One of the important instruments in the field of analytical chemistry is the Mass Spectrometer (MS). In an MS, the analyte molecules are ionized and are then transferred to a mass analyzer, where their mass to charge (m/z) ratios are measured. One type of mass analyzer is the quadrupole mass filter, which has a scan-like operating procedure: The voltages on its rods (including an RF voltage), if kept constant, allow only a small range of m/z values to pass and reach the ion detector, while all the other ions collide with the rods and neutralize. By varying the rod voltages quickly and repeatedly, a scan over a range of the desired m/z values is performed.

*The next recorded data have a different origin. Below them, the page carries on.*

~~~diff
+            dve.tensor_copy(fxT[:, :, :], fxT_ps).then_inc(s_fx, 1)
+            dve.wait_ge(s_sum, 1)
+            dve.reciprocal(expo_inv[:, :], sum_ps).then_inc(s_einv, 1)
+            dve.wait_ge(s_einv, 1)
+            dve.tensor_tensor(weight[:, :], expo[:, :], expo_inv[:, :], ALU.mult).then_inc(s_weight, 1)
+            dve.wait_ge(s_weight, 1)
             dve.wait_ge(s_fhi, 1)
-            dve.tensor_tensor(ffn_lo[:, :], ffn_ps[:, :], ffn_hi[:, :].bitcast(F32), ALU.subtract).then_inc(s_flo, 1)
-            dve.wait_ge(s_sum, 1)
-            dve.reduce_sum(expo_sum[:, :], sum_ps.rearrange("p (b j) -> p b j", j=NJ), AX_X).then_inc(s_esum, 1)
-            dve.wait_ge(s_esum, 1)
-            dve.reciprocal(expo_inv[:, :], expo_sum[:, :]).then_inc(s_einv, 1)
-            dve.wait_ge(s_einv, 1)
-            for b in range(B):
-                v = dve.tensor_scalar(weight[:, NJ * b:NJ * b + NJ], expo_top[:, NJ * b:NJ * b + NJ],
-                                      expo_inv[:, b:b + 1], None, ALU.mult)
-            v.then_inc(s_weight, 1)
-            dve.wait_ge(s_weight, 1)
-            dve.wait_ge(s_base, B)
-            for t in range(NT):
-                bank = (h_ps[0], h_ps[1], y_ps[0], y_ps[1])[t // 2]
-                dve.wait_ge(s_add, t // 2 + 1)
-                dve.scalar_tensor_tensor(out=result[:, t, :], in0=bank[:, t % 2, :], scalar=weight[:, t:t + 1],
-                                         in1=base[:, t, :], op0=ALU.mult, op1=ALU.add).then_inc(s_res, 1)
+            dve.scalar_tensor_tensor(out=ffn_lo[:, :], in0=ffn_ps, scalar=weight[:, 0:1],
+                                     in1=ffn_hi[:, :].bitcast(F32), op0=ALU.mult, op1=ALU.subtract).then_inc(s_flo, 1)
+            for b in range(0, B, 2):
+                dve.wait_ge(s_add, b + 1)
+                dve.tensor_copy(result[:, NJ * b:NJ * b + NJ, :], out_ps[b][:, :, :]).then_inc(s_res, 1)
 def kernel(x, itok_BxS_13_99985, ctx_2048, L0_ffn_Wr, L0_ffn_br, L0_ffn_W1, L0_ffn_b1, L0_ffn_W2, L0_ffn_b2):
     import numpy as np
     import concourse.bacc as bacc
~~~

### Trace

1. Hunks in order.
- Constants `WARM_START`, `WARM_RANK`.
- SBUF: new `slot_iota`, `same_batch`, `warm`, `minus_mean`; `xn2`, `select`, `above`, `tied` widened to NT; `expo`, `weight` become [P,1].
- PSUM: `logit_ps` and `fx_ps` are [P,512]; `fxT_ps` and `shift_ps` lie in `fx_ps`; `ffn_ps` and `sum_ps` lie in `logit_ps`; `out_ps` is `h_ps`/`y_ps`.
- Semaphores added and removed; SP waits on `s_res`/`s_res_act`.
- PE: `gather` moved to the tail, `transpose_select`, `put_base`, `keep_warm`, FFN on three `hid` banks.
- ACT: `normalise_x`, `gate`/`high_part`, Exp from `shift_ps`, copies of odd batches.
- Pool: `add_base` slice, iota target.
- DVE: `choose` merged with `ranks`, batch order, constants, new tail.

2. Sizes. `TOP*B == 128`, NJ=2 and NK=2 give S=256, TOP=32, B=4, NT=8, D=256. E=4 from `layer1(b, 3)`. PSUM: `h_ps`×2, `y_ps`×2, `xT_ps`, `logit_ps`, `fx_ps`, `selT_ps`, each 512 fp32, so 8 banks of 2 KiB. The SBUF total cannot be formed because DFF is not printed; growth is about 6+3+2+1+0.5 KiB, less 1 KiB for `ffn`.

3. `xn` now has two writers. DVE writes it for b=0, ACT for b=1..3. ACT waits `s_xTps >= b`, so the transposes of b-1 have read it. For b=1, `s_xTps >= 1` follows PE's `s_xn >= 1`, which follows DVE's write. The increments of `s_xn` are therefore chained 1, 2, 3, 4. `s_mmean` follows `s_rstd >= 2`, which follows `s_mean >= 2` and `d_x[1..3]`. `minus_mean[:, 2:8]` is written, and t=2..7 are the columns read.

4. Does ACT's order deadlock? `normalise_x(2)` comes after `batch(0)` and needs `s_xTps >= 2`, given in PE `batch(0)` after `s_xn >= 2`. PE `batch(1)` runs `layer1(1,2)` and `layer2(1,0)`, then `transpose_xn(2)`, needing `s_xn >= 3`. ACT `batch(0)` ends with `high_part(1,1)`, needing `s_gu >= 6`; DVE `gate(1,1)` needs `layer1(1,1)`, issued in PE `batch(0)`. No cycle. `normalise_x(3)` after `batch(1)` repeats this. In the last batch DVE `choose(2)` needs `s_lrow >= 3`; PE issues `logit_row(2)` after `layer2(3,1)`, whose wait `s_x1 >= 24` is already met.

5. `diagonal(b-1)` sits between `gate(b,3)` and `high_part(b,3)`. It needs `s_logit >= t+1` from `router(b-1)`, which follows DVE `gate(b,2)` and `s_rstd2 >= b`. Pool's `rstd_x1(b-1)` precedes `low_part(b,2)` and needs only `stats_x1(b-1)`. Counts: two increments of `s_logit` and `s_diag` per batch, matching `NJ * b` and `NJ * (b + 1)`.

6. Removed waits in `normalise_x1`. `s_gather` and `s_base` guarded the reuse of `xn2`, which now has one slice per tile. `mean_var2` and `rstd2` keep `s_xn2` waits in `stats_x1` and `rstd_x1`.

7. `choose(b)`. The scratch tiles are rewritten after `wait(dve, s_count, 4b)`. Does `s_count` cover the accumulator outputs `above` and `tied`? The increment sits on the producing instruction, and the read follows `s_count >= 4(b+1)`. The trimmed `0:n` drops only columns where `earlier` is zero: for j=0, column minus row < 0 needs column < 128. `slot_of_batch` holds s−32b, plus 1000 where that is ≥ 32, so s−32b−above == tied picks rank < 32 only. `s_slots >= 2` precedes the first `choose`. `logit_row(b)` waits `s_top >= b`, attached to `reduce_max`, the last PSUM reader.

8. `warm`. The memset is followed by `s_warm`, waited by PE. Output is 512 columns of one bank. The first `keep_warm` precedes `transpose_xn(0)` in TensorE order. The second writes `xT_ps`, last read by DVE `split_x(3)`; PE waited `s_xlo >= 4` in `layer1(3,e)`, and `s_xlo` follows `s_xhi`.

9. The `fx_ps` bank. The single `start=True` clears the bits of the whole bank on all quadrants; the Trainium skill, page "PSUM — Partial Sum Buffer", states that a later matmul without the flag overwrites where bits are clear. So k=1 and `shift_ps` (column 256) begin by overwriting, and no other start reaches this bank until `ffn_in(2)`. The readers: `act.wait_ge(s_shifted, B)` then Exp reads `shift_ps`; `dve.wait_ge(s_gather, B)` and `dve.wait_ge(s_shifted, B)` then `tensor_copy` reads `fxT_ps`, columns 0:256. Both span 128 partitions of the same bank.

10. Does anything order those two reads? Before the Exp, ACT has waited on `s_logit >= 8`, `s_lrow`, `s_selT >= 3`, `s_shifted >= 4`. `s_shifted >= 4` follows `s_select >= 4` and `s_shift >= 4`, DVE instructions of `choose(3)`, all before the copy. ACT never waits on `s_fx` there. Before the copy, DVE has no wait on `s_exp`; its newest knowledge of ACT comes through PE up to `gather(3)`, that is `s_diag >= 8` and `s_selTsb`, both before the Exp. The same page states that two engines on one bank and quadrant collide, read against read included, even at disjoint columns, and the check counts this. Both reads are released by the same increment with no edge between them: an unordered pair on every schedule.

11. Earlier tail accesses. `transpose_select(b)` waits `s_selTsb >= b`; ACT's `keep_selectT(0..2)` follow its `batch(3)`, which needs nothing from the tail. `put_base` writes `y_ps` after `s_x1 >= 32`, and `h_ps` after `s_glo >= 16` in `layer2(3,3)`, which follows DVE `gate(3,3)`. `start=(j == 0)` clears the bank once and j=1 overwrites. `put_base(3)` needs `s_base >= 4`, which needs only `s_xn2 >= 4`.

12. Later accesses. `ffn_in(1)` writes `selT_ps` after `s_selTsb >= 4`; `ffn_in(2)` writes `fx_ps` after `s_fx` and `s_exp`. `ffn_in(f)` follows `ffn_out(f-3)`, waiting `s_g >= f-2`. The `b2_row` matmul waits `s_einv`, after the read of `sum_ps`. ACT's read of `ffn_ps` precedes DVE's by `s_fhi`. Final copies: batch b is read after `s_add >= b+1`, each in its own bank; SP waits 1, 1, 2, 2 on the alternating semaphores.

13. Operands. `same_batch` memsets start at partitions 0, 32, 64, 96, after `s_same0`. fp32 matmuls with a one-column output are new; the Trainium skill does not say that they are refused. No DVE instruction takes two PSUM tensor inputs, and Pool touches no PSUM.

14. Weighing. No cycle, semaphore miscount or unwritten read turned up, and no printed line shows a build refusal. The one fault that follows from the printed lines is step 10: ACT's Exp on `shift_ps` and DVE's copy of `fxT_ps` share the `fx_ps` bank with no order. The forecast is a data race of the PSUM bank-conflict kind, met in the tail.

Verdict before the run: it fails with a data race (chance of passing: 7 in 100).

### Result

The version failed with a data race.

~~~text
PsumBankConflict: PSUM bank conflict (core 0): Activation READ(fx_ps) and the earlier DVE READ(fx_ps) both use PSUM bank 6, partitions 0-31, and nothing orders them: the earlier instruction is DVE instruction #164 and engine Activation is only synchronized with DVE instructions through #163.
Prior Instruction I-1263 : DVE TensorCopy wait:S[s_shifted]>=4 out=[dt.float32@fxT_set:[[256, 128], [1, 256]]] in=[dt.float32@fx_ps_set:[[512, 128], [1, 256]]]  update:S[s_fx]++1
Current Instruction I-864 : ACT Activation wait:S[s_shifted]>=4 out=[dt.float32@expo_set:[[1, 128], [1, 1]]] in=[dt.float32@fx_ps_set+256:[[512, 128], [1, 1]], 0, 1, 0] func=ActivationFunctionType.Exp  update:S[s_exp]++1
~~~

Before the analyte molecules reach the quadrupole they must first be ionized. In most cases, when the MS is coupled with a Gas Chromatograph (GC) (and in some cases with a Liquid Chromatograph (LC)), the Electron Ionization (EI) ion source is used. After the ionization step, the ions pass through a series of ion-lenses that focus and guide them into the mass analyzer. The voltages on these lenses can be optimized for each specific m/z value to increase the amount of ions reaching the quadrupole. It can be beneficial, in terms of sensitivity, for the voltages on these ion-lenses to be synchronized with the quadrupole voltages scan, so that all the ion manipulating elements are perfectly tuned to the same specific m/z value at any given time. In certain cases this dynamic mass-dependent optimization of the lenses can increase the signal by a factor of 2 or more.

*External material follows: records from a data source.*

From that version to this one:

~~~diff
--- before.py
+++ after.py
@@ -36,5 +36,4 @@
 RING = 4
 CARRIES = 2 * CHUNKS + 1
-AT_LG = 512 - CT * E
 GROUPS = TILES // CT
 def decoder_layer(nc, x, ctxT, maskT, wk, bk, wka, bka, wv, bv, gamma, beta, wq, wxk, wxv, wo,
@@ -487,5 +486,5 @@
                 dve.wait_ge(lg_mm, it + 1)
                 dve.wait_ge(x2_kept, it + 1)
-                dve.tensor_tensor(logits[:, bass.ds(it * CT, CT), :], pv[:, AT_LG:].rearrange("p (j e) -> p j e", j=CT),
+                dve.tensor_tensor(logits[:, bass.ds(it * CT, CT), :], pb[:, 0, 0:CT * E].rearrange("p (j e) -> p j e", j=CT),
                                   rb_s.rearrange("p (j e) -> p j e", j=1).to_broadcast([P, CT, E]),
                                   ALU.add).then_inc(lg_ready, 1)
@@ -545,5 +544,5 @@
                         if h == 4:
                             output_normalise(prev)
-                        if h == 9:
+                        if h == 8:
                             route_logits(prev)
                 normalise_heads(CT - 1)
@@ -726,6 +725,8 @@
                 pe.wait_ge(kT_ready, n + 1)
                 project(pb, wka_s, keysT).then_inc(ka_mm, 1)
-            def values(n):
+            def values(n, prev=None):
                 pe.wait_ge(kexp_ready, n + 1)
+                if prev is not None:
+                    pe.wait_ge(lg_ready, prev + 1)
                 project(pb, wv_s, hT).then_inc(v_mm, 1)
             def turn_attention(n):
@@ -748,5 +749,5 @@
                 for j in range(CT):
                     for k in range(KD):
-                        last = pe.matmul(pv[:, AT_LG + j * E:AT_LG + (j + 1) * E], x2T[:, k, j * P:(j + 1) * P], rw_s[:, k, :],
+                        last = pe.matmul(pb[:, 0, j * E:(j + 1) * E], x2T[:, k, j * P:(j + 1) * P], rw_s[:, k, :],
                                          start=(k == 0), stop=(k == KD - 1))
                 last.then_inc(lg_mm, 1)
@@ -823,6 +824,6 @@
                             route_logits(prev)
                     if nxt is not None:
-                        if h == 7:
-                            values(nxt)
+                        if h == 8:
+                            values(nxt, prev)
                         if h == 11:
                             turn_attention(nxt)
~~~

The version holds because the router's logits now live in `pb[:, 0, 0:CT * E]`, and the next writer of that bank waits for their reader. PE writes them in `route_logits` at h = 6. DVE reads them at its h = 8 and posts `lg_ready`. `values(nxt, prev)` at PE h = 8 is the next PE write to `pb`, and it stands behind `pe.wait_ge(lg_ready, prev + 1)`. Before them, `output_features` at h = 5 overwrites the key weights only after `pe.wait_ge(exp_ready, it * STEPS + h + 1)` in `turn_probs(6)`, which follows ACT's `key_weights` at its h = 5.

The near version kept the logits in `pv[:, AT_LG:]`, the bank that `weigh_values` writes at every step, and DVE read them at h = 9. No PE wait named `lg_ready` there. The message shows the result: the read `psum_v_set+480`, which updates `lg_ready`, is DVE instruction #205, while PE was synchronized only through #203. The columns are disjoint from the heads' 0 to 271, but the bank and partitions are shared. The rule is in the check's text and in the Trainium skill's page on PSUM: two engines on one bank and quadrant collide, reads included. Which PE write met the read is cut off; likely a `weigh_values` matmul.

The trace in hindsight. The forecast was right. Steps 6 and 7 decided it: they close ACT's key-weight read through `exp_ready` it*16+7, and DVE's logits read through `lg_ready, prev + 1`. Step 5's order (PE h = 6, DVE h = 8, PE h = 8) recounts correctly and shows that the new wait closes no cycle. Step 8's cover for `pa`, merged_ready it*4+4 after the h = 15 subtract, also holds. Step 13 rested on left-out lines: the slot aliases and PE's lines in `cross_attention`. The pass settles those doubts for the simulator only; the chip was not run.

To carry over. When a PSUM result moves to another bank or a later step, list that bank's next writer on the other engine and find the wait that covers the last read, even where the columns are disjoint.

This work describes an implementation of such optimization and the synchronization between the ion-lenses and the quadrupole. To implement a dynamic mass-dependent optimization controller, a digital circuit based on a DSP and high voltage amplifiers was developed. A fast algorithm was used in order to calculate the optimized voltages in real time (using interpolation), utilizing only a small amount of memory. The controller can optimize up to 8 independent high voltage channels ranging between ±150 V at a rate of 100 ms, and can work in two operation modes: static and dynamic.